Очень хотелось есть. Кто этого не пережил, тому не понять. Чувство голода такое, что покоя найти не можешь. И мама говорила - гвозди бы могла грызть, ужасное чувство голода. Говорили о поездке домой. Приехали в июле. Однажды мама сварила толкушу из чищенной картошки. До этого картошку не чистили. Русские выбрасывали очистки, и мы, дети, их подбирали. И вот мама сварила и говорит: «Туда, куда мы поедем, картофельное пюре вы сможете есть каждый день!» И нам казалось, что это будет райская страна, где я буду есть толченую картошку.

Село было с километр длиной. Весной на окраине села не найти было ни крапивы, ни лебеды, все было оборвано, выщипано, съедено... Давали чуть-чуть хлеба, как-то обходились.
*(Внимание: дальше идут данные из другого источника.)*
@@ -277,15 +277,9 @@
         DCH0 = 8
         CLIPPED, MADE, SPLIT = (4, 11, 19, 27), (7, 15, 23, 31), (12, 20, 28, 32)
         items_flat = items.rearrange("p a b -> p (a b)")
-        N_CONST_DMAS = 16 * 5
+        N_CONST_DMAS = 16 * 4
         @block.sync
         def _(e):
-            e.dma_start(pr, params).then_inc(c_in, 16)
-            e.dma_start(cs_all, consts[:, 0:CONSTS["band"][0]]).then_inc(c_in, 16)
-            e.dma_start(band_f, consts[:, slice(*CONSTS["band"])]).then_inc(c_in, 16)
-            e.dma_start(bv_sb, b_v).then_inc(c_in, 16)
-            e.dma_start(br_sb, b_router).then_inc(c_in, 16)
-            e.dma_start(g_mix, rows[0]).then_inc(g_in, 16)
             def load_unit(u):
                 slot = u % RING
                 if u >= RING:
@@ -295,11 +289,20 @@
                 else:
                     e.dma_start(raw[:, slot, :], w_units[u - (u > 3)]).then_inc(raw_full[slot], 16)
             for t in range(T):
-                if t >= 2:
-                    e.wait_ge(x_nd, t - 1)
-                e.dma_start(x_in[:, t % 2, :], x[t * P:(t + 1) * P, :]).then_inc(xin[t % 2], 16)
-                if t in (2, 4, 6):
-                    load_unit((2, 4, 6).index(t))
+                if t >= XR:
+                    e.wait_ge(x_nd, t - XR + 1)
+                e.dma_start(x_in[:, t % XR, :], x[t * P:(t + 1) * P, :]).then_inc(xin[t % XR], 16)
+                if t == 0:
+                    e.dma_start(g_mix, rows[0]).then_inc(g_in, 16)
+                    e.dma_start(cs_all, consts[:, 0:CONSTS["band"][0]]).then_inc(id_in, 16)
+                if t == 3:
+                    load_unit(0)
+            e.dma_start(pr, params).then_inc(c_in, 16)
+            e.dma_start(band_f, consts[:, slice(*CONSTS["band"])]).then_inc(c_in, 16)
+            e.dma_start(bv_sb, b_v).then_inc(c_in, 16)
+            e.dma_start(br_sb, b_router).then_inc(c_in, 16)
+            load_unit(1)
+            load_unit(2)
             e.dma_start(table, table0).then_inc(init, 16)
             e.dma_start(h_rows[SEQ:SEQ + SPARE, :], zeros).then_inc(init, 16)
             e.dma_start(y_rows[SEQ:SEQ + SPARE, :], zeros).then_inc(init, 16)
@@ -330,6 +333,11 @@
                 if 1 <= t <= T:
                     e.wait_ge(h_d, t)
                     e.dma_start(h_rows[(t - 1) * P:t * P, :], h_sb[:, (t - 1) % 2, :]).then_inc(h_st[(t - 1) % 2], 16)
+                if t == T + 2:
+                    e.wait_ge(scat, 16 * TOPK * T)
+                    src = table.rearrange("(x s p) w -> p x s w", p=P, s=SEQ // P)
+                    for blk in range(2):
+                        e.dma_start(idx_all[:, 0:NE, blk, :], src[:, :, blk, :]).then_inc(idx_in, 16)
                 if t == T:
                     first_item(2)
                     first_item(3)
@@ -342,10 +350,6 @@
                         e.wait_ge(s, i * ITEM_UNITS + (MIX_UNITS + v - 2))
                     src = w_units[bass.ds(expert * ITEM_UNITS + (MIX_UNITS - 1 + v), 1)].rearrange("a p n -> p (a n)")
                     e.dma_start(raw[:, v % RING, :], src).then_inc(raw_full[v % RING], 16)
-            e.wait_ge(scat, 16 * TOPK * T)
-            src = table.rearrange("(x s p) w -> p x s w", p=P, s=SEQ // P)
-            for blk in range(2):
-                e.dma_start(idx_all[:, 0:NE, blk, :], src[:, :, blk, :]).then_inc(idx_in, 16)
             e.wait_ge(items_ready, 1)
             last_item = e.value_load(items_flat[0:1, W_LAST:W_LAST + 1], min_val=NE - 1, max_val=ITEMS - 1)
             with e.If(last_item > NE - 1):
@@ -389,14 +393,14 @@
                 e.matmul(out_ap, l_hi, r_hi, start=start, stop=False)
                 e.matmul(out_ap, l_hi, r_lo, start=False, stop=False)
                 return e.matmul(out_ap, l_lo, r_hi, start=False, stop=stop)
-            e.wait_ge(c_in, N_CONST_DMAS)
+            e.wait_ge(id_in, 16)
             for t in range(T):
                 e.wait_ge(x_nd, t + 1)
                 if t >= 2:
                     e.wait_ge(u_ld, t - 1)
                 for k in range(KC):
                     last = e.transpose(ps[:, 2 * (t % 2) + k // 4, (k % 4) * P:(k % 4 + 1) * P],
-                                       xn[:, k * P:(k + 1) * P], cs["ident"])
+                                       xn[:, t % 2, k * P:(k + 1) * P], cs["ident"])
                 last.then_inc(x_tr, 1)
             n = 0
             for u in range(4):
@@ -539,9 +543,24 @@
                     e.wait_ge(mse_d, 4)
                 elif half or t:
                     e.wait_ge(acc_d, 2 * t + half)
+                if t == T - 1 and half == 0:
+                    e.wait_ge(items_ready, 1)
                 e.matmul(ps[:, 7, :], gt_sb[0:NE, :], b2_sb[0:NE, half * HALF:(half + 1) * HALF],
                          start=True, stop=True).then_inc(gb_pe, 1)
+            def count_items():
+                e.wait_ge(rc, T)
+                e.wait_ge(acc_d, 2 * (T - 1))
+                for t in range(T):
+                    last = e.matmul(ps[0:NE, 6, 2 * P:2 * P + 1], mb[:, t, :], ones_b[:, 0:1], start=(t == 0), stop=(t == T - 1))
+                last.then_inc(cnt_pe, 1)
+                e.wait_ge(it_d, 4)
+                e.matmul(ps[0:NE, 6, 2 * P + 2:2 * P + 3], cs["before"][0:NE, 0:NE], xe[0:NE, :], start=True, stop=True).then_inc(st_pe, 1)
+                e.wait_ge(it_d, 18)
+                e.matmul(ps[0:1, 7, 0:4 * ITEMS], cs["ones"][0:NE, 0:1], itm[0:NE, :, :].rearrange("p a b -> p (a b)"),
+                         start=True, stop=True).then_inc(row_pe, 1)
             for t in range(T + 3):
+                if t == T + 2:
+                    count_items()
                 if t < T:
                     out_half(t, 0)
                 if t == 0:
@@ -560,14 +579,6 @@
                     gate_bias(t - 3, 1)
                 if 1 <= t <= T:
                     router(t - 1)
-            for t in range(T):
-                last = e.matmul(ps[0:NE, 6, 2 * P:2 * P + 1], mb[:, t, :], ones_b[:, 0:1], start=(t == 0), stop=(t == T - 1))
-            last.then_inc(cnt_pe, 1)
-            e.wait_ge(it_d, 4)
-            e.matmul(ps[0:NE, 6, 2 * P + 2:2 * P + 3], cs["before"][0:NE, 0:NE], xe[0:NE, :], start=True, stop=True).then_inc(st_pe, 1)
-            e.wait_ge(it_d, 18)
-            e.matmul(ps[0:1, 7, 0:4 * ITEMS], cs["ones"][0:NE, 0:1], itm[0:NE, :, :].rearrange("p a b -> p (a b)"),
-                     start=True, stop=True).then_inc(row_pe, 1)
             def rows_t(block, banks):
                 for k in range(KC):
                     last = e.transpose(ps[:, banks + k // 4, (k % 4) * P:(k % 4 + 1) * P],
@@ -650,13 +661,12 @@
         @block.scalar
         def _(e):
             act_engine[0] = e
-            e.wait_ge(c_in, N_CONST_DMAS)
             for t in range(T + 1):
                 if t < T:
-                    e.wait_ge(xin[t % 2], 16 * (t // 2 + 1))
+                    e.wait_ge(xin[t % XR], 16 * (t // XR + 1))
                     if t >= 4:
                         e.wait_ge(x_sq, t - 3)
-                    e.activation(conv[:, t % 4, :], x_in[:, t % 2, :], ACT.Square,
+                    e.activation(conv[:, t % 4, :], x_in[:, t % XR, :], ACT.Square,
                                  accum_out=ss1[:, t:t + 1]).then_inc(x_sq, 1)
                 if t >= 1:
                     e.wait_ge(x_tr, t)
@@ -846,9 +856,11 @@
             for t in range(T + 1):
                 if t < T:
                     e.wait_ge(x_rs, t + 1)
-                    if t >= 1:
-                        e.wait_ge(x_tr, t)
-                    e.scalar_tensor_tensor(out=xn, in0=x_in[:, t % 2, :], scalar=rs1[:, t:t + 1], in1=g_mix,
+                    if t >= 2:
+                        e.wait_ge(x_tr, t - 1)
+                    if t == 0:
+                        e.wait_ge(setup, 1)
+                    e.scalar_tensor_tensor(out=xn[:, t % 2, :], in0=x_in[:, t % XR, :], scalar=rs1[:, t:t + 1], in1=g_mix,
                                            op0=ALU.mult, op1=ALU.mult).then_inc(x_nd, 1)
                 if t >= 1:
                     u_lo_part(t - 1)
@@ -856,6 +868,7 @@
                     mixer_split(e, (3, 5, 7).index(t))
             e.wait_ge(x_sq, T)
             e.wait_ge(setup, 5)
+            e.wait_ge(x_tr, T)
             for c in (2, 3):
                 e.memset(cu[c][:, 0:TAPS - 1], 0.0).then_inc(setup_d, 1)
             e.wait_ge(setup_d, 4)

Мы ходили стайками, воровали в огородах. Брат просил есть. Помню, ходили попрошайничать... Брат был гордый, хоть бей его, не пойдет попрошайничать ни за что. А русские такую толпу не впускали в дом, потому что и в доме таскали все подряд - кусочек мыла, еще что-нибудь... Не только мы, и они ходили, все так ходили... Брат ловил рыбу. Как-то выжили...

Когда с мешком сухарей мы собрались домой, мама где-то достала одежду. Был чемодан, толчея на вокзале, о билетах речи не было. На станциях жили неделями. Ехали эшелоны с солдатами. Движение большое - это была большая Сибирская магистраль. Чемодан у мамы украли, остался мешок с сухарями. Потом мама нашла место в тамбуре - в товарном поезде, там, где стоит охрана. Так вот мы ехали домой из Сибири. Поезд шел по ночам, мама нас обнимала, но было страшно - как бы не заснуть и не выпасть.

Помню, поезд остановился на вокзале, солдат выпустили помыться. Дело было ночью. Подошел солдат к маме, взял меня. Брата не взял, меня занес в

страница 291

вагон, положил на пол. На пол они постелили полушубки. Кажется, меня и покормили. Утром мама прибежала глянуть - что со мной. Русские солдаты... У них у самих дома были дети, они понимали - чтобы не упала. Относились хорошо.

В Москве пересели в красивый поезд, поехали в Ригу. Помню, впервые увидела яблоко. Русская женщина угостила меня яблоком, а я не знаю, что это такое. Сказала: ешь смело. Это было в поезде из Москвы в Ригу.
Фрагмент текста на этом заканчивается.